■ Task objective
Among the records below, find the line that has "- Buffers: bv"; from there, give the lines again exactly, and stop after the line that has "5. Is xT overwritten".

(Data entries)
BEGIN

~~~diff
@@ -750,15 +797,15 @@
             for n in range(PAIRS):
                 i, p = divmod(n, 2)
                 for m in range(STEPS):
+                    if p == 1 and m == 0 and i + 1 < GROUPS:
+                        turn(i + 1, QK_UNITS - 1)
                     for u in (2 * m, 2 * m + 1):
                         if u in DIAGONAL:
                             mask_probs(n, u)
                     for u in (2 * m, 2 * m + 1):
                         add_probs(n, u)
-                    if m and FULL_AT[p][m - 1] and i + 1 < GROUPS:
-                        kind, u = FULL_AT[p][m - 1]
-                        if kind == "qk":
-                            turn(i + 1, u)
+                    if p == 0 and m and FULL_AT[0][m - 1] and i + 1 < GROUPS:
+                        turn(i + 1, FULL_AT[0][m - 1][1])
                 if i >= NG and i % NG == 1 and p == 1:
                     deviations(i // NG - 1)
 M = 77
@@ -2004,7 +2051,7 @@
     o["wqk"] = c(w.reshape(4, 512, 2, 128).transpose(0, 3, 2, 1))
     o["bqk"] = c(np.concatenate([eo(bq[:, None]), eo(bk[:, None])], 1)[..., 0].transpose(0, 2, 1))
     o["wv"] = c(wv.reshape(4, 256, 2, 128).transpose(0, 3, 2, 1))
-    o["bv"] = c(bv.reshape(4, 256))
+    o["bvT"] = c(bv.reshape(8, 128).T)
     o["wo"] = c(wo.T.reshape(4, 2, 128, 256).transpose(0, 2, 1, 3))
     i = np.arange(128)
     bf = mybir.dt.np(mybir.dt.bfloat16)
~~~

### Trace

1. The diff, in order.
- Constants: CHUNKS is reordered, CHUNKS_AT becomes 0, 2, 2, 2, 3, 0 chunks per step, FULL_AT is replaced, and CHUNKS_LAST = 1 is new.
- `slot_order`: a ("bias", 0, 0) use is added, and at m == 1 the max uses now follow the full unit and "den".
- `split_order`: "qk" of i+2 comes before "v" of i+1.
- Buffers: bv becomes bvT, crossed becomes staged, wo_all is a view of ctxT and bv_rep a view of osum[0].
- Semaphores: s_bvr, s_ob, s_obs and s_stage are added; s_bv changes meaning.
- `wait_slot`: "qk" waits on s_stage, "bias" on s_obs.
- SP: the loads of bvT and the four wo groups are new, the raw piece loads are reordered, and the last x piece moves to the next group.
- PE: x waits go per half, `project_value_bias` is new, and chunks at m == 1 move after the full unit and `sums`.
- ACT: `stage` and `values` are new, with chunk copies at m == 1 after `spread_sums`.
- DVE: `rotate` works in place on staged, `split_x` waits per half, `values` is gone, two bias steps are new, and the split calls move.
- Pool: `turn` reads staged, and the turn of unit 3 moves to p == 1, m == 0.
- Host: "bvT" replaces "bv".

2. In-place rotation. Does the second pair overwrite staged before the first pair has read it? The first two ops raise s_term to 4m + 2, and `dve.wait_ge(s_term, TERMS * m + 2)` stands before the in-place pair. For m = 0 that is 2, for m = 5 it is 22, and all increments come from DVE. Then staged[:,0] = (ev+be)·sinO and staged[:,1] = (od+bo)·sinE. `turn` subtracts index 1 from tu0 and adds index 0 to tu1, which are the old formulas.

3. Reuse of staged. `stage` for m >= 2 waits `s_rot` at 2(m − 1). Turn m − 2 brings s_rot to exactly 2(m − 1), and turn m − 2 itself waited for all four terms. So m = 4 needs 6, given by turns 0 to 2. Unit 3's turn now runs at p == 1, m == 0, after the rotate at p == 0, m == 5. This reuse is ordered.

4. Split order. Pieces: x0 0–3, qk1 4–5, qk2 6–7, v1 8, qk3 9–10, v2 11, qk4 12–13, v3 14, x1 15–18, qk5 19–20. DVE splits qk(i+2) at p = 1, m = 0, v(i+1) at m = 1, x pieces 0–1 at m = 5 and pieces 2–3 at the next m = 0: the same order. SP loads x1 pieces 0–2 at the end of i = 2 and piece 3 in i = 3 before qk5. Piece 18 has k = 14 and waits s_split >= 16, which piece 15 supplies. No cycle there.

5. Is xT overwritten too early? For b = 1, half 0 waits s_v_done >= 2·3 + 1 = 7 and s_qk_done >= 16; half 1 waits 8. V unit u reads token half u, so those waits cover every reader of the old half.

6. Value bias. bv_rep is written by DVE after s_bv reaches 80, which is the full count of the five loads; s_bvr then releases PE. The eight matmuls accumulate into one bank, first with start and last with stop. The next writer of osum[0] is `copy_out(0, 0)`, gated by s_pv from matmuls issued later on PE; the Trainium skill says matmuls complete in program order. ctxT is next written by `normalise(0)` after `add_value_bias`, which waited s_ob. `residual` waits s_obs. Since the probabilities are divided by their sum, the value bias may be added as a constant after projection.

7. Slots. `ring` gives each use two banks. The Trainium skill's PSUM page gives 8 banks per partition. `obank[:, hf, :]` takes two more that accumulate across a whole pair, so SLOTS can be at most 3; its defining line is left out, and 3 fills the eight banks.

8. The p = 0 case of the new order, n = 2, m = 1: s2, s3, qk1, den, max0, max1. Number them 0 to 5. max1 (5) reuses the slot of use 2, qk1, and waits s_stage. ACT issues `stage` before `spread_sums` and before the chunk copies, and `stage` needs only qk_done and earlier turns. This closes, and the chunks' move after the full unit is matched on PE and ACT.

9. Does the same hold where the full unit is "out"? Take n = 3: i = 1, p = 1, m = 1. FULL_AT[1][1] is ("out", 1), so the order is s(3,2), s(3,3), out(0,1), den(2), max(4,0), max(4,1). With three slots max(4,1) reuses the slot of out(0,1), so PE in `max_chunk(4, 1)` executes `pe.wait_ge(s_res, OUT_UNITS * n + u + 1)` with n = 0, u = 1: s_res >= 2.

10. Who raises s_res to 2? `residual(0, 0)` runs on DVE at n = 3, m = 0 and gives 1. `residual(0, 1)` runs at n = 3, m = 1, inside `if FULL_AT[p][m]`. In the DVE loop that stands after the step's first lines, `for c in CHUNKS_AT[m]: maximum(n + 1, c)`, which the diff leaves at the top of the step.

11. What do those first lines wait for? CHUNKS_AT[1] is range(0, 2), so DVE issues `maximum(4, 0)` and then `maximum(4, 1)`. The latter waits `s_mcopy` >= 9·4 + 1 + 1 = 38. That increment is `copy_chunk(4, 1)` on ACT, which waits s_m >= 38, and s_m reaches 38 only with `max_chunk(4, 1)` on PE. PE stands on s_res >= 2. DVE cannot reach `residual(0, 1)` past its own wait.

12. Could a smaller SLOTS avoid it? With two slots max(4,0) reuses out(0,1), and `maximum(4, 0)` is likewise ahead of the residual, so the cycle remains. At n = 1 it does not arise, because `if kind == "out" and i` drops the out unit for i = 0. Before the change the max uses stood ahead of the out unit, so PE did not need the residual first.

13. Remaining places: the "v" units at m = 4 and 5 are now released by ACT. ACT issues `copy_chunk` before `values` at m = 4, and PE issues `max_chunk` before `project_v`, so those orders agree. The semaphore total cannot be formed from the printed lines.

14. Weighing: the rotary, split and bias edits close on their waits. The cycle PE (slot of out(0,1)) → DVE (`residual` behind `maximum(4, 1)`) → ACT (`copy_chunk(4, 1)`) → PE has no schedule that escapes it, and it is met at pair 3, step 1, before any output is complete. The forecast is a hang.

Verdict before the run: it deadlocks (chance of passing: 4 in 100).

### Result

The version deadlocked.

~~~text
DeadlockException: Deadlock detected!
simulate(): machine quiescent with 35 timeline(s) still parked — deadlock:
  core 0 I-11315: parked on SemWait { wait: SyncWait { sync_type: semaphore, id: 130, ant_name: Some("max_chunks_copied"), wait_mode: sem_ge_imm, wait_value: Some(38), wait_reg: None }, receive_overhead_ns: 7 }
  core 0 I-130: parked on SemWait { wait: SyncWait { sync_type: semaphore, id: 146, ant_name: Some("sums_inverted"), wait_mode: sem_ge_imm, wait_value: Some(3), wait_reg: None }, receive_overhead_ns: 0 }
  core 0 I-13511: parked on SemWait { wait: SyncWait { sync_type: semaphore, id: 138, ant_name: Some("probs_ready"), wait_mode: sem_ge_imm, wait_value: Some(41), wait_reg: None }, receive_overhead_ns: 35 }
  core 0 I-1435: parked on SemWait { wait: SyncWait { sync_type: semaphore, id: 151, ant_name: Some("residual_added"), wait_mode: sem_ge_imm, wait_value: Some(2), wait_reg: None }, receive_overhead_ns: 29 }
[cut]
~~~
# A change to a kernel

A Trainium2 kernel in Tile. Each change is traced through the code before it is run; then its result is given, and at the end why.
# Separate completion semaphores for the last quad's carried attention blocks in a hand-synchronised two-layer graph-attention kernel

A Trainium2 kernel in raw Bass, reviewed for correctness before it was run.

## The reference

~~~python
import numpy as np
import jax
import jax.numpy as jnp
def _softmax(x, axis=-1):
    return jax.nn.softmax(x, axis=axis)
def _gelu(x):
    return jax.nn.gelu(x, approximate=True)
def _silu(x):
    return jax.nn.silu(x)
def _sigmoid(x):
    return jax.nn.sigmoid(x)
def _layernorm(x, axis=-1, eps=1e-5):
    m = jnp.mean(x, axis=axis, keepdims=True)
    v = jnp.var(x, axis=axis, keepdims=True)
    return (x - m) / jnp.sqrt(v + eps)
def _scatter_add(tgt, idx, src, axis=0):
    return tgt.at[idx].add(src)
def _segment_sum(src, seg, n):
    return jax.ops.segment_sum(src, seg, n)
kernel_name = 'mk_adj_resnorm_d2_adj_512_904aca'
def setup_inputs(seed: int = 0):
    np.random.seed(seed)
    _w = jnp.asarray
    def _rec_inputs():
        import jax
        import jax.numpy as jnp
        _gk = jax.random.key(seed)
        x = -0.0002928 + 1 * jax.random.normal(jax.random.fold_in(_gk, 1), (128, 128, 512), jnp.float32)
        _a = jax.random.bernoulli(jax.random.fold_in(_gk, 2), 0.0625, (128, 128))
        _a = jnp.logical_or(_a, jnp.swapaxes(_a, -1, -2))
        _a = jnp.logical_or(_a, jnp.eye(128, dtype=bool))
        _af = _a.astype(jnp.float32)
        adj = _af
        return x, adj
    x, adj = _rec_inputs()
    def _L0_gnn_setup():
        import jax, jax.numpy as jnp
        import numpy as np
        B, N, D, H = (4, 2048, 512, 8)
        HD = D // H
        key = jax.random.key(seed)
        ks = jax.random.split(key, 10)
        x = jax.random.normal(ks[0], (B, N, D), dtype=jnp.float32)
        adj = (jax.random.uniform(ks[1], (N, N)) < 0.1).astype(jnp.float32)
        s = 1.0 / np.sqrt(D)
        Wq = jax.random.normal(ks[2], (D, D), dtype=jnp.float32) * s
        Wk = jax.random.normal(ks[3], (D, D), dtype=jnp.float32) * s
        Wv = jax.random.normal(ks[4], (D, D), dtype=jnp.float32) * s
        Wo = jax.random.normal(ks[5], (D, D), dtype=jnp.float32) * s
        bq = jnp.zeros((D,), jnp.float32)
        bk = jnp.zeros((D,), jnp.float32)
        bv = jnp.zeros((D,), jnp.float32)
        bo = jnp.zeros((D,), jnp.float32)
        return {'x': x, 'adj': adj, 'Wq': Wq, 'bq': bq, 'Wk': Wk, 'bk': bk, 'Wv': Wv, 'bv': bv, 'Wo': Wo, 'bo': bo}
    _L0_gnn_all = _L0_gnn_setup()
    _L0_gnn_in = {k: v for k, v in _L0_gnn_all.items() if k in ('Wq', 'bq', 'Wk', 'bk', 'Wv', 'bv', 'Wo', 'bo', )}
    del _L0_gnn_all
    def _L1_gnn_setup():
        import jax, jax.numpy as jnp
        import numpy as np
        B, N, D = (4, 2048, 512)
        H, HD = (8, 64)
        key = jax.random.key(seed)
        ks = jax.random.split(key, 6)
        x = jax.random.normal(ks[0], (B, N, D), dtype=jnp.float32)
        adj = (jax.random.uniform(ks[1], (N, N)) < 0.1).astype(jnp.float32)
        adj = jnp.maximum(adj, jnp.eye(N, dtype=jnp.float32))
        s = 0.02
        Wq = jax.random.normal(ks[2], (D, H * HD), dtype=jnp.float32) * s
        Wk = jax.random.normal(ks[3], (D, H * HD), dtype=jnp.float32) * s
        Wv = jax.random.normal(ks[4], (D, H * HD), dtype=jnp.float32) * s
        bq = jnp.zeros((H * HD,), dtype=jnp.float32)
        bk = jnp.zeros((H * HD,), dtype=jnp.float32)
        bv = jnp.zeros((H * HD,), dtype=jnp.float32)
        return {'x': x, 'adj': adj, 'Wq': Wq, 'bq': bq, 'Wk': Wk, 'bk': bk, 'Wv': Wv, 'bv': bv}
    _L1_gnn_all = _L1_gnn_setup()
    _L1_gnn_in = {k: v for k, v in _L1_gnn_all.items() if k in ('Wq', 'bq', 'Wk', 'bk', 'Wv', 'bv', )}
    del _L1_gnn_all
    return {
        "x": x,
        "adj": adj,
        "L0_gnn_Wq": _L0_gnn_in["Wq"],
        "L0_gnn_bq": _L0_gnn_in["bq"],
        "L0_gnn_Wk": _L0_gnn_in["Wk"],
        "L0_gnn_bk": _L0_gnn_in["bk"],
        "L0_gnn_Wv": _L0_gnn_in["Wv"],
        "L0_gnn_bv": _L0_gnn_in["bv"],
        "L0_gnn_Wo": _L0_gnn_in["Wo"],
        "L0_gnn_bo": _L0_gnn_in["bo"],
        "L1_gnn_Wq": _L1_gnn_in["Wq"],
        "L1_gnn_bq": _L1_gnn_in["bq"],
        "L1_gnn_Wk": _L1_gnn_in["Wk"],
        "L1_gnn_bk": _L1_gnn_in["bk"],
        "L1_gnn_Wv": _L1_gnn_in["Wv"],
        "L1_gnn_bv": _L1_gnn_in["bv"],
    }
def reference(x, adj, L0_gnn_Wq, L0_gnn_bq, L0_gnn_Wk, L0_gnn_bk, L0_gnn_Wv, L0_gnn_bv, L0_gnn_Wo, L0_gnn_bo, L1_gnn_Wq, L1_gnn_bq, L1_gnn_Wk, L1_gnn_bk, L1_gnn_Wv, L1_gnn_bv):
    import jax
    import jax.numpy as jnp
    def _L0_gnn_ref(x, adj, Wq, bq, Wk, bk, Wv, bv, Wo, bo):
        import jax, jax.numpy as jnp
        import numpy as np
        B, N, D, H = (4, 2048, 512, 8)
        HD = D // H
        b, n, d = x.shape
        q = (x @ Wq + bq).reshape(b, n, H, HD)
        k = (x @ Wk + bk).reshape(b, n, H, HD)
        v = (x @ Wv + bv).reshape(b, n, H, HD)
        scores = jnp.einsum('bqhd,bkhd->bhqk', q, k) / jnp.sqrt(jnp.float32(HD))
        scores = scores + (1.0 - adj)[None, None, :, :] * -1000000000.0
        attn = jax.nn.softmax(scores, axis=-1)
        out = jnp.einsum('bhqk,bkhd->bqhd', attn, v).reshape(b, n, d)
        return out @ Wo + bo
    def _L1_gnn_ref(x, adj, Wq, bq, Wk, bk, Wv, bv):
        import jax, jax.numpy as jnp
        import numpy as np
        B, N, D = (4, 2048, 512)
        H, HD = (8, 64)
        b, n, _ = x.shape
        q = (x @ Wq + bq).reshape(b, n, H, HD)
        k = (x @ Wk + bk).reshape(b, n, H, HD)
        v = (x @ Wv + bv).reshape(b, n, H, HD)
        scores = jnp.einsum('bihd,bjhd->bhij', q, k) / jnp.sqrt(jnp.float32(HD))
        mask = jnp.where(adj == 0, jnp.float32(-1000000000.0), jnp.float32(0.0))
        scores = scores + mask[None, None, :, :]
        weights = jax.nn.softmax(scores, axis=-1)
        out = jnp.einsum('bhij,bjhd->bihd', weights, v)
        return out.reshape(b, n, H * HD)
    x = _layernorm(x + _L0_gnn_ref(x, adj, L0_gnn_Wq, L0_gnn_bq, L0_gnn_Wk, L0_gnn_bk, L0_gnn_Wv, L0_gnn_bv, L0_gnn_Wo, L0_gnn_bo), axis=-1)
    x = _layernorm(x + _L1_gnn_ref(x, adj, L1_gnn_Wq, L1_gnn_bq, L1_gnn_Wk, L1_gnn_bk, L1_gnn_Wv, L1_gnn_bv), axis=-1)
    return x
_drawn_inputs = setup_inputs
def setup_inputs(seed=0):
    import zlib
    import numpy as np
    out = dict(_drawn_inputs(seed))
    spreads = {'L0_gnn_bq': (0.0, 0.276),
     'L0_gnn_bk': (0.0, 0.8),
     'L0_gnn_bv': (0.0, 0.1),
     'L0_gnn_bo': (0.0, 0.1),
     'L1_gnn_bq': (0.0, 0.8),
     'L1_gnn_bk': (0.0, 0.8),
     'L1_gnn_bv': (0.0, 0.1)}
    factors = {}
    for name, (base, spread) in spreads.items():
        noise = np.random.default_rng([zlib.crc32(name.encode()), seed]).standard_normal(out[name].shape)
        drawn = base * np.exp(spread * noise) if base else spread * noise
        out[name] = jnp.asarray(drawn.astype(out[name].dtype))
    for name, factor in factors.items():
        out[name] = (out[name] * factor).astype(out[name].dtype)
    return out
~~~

END

■ Completed task
- Buffers: bv becomes bvT, crossed becomes staged, wo_all is a view of ctxT and bv_rep a view of osum[0].
- Semaphores: s_bvr, s_ob, s_obs and s_stage are added; s_bv changes meaning.
- `wait_slot`: "qk" waits on s_stage, "bias" on s_obs.
- SP: the loads of bvT and the four wo groups are new, the raw piece loads are reordered, and the last x piece moves to the next group.
- PE: x waits go per half, `project_value_bias` is new, and chunks at m == 1 move after the full unit and `sums`.
- ACT: `stage` and `values` are new, with chunk copies at m == 1 after `spread_sums`.
- DVE: `rotate` works in place on staged, `split_x` waits per half, `values` is gone, two bias steps are new, and the split calls move.
- Pool: `turn` reads staged, and the turn of unit 3 moves to p == 1, m == 0.
- Host: "bvT" replaces "bv".

2. In-place rotation. Does the second pair overwrite staged before the first pair has read it? The first two ops raise s_term to 4m + 2, and `dve.wait_ge(s_term, TERMS * m + 2)` stands before the in-place pair. For m = 0 that is 2, for m = 5 it is 22, and all increments come from DVE. Then staged[:,0] = (ev+be)·sinO and staged[:,1] = (od+bo)·sinE. `turn` subtracts index 1 from tu0 and adds index 0 to tu1, which are the old formulas.

3. Reuse of staged. `stage` for m >= 2 waits `s_rot` at 2(m − 1). Turn m − 2 brings s_rot to exactly 2(m − 1), and turn m − 2 itself waited for all four terms. So m = 4 needs 6, given by turns 0 to 2. Unit 3's turn now runs at p == 1, m == 0, after the rotate at p == 0, m == 5. This reuse is ordered.

4. Split order. Pieces: x0 0–3, qk1 4–5, qk2 6–7, v1 8, qk3 9–10, v2 11, qk4 12–13, v3 14, x1 15–18, qk5 19–20. DVE splits qk(i+2) at p = 1, m = 0, v(i+1) at m = 1, x pieces 0–1 at m = 5 and pieces 2–3 at the next m = 0: the same order. SP loads x1 pieces 0–2 at the end of i = 2 and piece 3 in i = 3 before qk5. Piece 18 has k = 14 and waits s_split >= 16, which piece 15 supplies. No cycle there.

5. Is xT overwritten too early? For b = 1, half 0 waits s_v_done >= 2·3 + 1 = 7 and s_qk_done >= 16; half 1 waits 8. V unit u reads token half u, so those waits cover every reader of the old half.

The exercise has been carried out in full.